Besonders kritisch sind die Nachbarn, wenn ein Videoüberwachungssystem montiert ist, welches auch deren Grundstück einsehen kann. Hier sollte vorab ein klärendes Gespräch stattfinden, bei dem auch gezeigt wird, dass nur das eigene Grundstück gefilmt wird. Grundsätzlich ist es nur erlaubt, das eigene Grundstück zu filmen. Das Nachbargrundstück oder öffentliche Bereiche, wie ein Gehweg dürfen nicht gefilmt werden, sofern es dafür keine Ausnahmegenehmigung gibt. Im Zweifel ist ein Sichtschutz zu errichten, was allerdings wieder einem potenziellen Einbrecher zugutekommt.

Nicht nur die Videoüberwachung, sondern auch die Beleuchtung im Garten wirft rechtliche Fragen auf. Damit es nicht zu einem Nachbarstreit kommt, sollte die Beleuchtung ausschließlich auf das eigene Grundstück gerichtet werden.

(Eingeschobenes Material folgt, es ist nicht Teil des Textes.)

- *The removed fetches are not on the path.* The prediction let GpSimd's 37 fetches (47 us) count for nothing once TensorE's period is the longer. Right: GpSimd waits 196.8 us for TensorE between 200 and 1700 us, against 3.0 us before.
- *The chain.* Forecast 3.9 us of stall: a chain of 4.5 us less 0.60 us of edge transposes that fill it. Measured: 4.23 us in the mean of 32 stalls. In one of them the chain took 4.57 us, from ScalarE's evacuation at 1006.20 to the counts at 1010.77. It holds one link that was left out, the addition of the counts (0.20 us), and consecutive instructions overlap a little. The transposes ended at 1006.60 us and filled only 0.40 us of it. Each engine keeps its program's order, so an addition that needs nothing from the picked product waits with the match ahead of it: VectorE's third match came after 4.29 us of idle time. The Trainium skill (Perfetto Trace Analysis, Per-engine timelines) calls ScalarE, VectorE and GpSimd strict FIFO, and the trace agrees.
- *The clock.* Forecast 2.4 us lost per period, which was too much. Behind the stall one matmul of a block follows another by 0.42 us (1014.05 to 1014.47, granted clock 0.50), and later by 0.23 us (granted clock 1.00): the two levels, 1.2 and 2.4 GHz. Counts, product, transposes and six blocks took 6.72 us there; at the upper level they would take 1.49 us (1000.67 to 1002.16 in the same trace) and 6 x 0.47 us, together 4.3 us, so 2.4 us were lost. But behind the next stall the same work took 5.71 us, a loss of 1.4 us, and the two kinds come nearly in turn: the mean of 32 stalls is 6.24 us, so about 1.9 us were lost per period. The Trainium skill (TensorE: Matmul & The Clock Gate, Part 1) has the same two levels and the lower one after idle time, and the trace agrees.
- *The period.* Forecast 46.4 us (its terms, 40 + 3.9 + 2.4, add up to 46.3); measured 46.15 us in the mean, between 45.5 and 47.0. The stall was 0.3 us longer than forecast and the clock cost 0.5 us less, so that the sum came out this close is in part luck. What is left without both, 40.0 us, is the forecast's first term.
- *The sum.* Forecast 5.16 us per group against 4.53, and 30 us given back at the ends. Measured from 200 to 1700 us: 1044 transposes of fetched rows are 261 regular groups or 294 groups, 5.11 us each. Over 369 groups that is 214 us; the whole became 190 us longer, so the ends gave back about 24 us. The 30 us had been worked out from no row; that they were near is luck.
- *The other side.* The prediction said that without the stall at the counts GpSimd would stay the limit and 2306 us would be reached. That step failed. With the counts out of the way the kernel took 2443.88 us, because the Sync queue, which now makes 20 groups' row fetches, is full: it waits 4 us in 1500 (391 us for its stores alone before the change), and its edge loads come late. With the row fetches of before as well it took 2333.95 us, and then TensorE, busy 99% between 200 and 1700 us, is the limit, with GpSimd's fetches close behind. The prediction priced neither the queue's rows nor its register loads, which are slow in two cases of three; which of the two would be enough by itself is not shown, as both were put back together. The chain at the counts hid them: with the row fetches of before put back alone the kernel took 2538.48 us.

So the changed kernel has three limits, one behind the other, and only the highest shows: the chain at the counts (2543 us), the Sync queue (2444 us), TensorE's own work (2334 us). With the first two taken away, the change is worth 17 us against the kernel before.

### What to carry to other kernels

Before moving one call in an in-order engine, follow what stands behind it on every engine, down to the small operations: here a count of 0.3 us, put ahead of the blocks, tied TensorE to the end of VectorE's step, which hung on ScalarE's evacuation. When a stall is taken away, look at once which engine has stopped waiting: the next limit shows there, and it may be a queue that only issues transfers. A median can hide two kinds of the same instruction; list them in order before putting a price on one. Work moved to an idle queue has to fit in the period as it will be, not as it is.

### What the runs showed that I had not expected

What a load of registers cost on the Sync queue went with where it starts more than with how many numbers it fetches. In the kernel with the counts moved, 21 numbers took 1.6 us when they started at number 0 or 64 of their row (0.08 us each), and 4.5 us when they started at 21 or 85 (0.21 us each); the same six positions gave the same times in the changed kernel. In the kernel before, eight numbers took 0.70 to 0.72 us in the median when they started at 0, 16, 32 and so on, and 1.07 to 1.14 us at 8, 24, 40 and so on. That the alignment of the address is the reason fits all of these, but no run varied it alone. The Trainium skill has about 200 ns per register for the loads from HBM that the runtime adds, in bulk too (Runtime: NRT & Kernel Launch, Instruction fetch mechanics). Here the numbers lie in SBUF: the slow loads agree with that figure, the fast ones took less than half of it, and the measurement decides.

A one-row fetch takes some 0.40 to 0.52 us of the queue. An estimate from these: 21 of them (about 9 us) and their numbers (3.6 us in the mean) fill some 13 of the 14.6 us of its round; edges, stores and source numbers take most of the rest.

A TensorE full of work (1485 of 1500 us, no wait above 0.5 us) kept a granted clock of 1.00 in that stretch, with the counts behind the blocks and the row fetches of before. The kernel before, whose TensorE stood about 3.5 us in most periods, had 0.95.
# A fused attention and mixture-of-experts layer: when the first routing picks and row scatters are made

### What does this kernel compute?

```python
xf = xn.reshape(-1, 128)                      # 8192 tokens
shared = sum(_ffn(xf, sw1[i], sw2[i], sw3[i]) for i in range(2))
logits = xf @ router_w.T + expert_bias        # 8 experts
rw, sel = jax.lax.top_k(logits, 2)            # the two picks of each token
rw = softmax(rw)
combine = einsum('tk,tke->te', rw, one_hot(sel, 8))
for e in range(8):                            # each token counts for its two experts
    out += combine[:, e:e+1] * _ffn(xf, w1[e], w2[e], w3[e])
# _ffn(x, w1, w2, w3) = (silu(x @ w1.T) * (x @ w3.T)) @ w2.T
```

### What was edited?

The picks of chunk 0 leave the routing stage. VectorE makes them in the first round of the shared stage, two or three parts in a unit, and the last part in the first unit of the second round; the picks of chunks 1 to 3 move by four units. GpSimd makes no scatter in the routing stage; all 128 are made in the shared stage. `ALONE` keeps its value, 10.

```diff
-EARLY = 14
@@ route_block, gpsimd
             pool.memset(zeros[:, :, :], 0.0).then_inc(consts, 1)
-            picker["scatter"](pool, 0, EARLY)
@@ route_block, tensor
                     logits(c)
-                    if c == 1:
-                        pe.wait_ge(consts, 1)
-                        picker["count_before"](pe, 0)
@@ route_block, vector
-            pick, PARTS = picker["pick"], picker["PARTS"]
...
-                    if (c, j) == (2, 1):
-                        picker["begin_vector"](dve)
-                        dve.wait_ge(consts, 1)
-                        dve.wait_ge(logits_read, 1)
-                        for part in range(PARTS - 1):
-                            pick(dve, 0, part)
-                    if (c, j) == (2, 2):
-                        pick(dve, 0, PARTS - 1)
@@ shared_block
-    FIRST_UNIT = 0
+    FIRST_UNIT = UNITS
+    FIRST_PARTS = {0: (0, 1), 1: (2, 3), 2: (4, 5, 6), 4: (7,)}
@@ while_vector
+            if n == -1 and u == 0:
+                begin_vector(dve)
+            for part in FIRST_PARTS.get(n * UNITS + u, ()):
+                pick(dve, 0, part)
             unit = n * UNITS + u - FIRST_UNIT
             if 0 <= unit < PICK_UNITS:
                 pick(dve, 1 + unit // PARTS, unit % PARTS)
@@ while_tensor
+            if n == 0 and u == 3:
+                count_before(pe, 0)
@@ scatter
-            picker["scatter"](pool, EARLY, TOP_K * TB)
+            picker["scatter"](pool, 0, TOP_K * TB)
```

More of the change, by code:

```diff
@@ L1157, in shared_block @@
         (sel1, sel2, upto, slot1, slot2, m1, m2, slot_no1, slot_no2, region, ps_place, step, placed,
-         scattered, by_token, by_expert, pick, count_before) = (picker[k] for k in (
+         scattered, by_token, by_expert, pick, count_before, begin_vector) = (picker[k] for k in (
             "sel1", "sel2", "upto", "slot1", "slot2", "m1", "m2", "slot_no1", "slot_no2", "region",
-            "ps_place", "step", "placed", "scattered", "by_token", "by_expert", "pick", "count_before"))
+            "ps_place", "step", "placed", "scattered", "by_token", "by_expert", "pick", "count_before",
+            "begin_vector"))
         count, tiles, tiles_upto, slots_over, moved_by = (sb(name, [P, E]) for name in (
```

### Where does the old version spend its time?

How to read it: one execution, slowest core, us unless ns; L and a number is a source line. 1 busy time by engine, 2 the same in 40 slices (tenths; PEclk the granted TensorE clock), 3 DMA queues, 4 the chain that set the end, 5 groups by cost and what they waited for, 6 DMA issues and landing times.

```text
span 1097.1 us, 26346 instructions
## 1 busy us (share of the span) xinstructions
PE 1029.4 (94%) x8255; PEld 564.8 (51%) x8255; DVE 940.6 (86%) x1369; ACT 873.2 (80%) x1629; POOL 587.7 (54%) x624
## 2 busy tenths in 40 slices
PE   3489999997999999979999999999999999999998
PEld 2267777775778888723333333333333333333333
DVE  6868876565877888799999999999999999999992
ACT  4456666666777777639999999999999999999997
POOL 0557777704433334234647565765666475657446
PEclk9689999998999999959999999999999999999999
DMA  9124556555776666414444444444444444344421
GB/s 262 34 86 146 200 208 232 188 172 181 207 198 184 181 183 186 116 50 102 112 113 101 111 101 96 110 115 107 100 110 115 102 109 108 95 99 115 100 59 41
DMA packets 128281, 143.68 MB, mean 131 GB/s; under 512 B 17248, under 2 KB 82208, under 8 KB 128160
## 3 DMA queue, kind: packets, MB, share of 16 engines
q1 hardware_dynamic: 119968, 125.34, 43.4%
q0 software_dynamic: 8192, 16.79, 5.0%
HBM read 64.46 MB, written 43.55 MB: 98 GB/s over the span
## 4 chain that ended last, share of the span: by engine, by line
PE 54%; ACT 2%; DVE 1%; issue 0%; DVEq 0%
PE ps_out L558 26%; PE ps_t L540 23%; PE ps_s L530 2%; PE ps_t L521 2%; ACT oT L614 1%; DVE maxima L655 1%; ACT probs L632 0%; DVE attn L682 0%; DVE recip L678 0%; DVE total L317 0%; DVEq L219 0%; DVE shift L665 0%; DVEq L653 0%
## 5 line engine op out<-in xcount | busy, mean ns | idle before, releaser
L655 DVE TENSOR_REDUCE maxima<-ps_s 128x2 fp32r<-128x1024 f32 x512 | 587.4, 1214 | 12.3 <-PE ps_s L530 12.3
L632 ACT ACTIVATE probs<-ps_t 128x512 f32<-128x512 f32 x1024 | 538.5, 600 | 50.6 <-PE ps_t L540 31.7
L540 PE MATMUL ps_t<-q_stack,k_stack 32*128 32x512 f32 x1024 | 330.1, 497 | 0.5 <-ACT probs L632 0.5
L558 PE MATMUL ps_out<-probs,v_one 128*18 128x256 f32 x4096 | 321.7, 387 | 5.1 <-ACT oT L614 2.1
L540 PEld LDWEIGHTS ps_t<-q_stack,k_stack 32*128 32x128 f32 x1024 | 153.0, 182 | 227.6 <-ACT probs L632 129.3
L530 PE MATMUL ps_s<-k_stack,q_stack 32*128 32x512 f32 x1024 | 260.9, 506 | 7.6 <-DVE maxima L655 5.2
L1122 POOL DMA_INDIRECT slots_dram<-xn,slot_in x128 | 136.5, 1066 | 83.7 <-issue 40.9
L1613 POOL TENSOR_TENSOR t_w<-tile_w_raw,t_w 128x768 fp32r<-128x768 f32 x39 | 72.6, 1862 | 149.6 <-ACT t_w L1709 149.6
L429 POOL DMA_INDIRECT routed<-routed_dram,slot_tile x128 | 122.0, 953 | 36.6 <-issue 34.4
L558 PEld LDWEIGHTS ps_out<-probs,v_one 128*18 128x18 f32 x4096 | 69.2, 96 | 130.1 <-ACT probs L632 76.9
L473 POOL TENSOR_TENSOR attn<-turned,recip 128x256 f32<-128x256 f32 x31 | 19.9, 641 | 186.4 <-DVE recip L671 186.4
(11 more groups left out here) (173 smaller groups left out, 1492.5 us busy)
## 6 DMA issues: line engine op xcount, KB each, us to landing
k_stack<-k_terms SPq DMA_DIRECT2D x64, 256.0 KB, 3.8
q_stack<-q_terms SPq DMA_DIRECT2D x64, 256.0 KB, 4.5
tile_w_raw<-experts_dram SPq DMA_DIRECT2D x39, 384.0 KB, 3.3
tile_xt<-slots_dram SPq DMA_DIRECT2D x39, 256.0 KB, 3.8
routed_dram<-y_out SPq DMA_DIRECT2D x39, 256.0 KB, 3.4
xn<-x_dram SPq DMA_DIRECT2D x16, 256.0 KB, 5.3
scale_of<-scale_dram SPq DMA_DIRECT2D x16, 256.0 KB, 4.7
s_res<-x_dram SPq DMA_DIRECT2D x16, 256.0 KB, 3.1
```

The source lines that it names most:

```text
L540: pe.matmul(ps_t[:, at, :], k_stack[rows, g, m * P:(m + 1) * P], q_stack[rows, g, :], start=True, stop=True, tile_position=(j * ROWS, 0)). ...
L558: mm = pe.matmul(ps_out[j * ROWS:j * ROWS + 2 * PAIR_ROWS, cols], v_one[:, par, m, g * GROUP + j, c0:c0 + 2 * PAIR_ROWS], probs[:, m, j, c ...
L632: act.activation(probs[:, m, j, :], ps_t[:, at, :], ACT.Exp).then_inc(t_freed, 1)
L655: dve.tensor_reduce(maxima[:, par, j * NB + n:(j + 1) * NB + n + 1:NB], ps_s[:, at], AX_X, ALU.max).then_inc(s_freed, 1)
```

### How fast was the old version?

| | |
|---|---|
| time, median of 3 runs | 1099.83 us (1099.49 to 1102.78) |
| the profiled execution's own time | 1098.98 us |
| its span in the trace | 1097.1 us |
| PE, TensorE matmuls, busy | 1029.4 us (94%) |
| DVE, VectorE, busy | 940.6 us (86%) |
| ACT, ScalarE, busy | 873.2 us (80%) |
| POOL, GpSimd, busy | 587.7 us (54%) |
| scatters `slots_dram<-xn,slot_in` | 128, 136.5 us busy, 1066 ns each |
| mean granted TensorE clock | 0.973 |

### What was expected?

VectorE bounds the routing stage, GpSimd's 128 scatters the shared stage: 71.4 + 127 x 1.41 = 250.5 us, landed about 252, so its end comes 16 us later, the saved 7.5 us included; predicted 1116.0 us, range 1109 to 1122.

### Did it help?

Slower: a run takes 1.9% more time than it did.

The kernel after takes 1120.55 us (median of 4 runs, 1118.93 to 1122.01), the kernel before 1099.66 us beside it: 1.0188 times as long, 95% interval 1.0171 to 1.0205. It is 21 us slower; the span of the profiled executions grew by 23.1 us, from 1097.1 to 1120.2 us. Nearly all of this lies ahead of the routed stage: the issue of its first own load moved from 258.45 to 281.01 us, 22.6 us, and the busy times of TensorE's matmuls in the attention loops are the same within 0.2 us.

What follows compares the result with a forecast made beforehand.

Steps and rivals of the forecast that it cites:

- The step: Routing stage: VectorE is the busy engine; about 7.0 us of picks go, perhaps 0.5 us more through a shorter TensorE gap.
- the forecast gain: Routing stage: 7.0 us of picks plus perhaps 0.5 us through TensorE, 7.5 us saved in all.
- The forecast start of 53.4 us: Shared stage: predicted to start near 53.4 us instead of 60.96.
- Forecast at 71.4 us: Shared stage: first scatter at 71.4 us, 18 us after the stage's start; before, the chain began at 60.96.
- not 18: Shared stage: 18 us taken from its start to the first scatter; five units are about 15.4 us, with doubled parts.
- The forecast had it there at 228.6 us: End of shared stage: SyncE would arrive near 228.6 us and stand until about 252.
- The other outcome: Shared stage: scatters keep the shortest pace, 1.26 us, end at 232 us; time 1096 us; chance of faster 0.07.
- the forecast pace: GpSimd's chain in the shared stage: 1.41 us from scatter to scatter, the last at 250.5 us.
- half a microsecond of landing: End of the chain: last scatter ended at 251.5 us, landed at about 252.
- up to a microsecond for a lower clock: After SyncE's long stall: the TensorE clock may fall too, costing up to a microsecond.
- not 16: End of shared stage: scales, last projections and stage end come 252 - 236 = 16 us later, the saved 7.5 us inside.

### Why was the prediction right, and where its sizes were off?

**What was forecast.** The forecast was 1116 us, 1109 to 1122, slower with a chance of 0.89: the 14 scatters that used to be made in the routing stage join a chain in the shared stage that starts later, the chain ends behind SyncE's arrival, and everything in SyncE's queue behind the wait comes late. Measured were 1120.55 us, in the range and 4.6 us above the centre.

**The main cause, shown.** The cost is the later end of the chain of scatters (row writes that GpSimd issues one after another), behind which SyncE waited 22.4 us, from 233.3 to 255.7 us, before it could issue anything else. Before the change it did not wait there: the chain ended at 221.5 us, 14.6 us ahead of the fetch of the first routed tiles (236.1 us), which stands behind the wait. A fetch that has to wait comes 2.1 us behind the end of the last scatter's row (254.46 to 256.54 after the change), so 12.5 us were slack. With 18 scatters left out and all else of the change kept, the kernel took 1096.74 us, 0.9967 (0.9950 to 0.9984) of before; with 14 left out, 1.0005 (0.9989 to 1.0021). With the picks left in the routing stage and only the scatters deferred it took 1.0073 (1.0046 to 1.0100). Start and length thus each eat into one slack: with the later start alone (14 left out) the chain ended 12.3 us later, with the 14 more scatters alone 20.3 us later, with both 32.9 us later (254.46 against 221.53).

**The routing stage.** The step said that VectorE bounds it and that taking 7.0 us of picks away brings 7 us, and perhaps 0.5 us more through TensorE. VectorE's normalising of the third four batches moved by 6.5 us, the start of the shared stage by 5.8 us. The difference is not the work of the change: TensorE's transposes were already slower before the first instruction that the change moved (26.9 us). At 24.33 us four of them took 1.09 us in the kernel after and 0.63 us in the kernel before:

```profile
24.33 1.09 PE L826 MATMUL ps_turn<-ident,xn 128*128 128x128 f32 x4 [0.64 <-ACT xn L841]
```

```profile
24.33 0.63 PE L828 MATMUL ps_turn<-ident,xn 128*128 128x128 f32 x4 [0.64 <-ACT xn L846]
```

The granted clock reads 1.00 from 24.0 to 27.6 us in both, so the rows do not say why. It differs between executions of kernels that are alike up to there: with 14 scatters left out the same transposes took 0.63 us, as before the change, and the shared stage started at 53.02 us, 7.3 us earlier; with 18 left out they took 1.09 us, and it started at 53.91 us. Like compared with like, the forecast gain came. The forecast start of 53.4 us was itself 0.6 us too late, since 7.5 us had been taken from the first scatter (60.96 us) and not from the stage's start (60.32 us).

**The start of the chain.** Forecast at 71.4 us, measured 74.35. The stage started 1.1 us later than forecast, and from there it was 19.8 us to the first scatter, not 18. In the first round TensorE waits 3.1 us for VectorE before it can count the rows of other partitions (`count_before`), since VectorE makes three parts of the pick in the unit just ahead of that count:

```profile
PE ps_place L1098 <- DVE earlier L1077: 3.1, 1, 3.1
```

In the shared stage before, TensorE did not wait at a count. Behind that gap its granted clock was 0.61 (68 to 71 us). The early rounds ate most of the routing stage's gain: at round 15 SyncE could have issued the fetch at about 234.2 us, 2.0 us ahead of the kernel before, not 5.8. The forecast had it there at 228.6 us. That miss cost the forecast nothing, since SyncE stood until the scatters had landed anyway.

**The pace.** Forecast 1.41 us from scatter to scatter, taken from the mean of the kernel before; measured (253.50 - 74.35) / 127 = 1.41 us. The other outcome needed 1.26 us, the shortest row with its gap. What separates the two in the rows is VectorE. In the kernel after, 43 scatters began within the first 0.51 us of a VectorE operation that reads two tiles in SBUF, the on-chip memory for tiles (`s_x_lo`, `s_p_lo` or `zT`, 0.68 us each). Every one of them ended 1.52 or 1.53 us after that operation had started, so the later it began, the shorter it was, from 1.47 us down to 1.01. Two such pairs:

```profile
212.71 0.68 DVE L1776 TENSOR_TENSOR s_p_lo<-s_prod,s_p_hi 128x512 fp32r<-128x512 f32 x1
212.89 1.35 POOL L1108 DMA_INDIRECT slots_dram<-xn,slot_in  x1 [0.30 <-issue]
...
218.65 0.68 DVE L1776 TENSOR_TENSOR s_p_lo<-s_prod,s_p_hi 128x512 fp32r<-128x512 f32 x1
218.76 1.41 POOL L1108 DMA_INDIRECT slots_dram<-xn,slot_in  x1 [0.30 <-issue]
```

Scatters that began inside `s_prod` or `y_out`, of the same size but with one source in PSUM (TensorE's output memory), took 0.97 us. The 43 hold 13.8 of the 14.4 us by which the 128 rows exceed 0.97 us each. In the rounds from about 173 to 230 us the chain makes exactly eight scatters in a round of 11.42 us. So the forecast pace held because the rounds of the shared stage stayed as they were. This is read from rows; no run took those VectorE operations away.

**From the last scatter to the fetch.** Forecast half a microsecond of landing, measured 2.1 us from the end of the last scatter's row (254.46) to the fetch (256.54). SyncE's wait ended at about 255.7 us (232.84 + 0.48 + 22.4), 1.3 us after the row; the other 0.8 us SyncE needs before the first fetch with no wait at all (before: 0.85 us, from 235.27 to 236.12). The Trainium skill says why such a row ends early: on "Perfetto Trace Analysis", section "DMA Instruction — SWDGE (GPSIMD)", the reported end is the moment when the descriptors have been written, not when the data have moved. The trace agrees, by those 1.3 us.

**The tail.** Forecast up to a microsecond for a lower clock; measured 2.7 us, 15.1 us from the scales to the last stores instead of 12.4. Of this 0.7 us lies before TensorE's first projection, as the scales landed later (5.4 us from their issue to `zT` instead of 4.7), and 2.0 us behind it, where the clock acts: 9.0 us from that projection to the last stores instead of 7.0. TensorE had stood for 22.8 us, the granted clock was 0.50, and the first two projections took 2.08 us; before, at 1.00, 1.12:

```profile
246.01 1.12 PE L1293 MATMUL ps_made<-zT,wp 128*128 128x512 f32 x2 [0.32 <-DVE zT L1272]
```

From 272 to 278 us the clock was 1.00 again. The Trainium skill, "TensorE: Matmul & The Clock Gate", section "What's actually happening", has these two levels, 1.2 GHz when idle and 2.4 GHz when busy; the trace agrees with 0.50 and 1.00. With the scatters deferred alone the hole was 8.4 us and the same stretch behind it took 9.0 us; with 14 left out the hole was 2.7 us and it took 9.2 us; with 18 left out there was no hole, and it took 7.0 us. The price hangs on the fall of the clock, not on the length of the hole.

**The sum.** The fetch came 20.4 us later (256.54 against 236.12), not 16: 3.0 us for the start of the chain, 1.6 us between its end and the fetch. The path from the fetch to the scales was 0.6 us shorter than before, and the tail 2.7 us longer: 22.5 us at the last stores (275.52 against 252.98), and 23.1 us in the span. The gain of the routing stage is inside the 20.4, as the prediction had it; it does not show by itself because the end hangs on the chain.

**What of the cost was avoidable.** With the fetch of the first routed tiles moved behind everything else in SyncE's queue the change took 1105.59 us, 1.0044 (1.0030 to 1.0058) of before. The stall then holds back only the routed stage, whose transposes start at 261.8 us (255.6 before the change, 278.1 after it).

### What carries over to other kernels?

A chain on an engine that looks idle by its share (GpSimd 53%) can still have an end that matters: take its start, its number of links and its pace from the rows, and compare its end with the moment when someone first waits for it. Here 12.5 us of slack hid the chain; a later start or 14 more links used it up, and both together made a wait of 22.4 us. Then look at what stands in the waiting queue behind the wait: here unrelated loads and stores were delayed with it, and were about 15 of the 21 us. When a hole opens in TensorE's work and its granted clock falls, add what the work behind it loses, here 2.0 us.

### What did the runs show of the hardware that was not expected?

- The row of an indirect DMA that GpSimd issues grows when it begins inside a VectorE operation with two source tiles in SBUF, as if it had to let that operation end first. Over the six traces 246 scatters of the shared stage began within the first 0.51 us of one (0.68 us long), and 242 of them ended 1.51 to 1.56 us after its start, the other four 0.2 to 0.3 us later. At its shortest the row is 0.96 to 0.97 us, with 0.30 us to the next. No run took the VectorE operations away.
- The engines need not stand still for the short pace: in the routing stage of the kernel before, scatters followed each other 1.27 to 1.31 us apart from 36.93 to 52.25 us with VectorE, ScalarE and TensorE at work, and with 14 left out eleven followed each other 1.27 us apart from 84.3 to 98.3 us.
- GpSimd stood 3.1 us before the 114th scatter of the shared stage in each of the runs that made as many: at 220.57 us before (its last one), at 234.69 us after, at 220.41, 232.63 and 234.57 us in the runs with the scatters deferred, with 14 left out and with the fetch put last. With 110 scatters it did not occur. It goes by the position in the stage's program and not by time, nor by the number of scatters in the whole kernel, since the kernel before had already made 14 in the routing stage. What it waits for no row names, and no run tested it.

Moderne Videoüberwachungssysteme bieten jedoch die Möglichkeit, die Bereiche, die gefilmt werden sollen, sehr genau einzustellen. Wer dennoch öffentliche Bereiche filmen möchte, muss diesen Schritt auch begründen können und eine Genehmigung vom Ordnungsamt einholen. Solche Genehmigungen werden jedoch nur selten erteilt, da es nur wenige Gründe für Ausnahmen gibt. Ein möglicher Grund wäre, wenn etwa eine Straße oder ein Gehweg bereits als Zuwegung für Einbrecher diente. Genehmigungen gibt es auch, wenn beispielsweise eine Region besonders von Einbruchskriminalität betroffen ist.

Unklarheiten gibt es auch, wenn es um die Aus- bzw. Verwertung der Filmmitschnitte geht. Grundsätzlich gibt es das sogenannte Recht am eigenen Bild, das auch für einen Einbrecher gilt. Dies bedeutet, dass Bilder aus einer Videoüberwachungskamera nicht einfach von Privatpersonen öffentlich gemacht werden dürfen. Kommt es zu einem Einbruch, werden die Bilder in der Regel der Polizei übergeben, die das Material anschließend auswertet. Nur die Polizei hat auch das Recht, die Bilder öffentlich beispielsweise für eine Fahndung zu verwerten.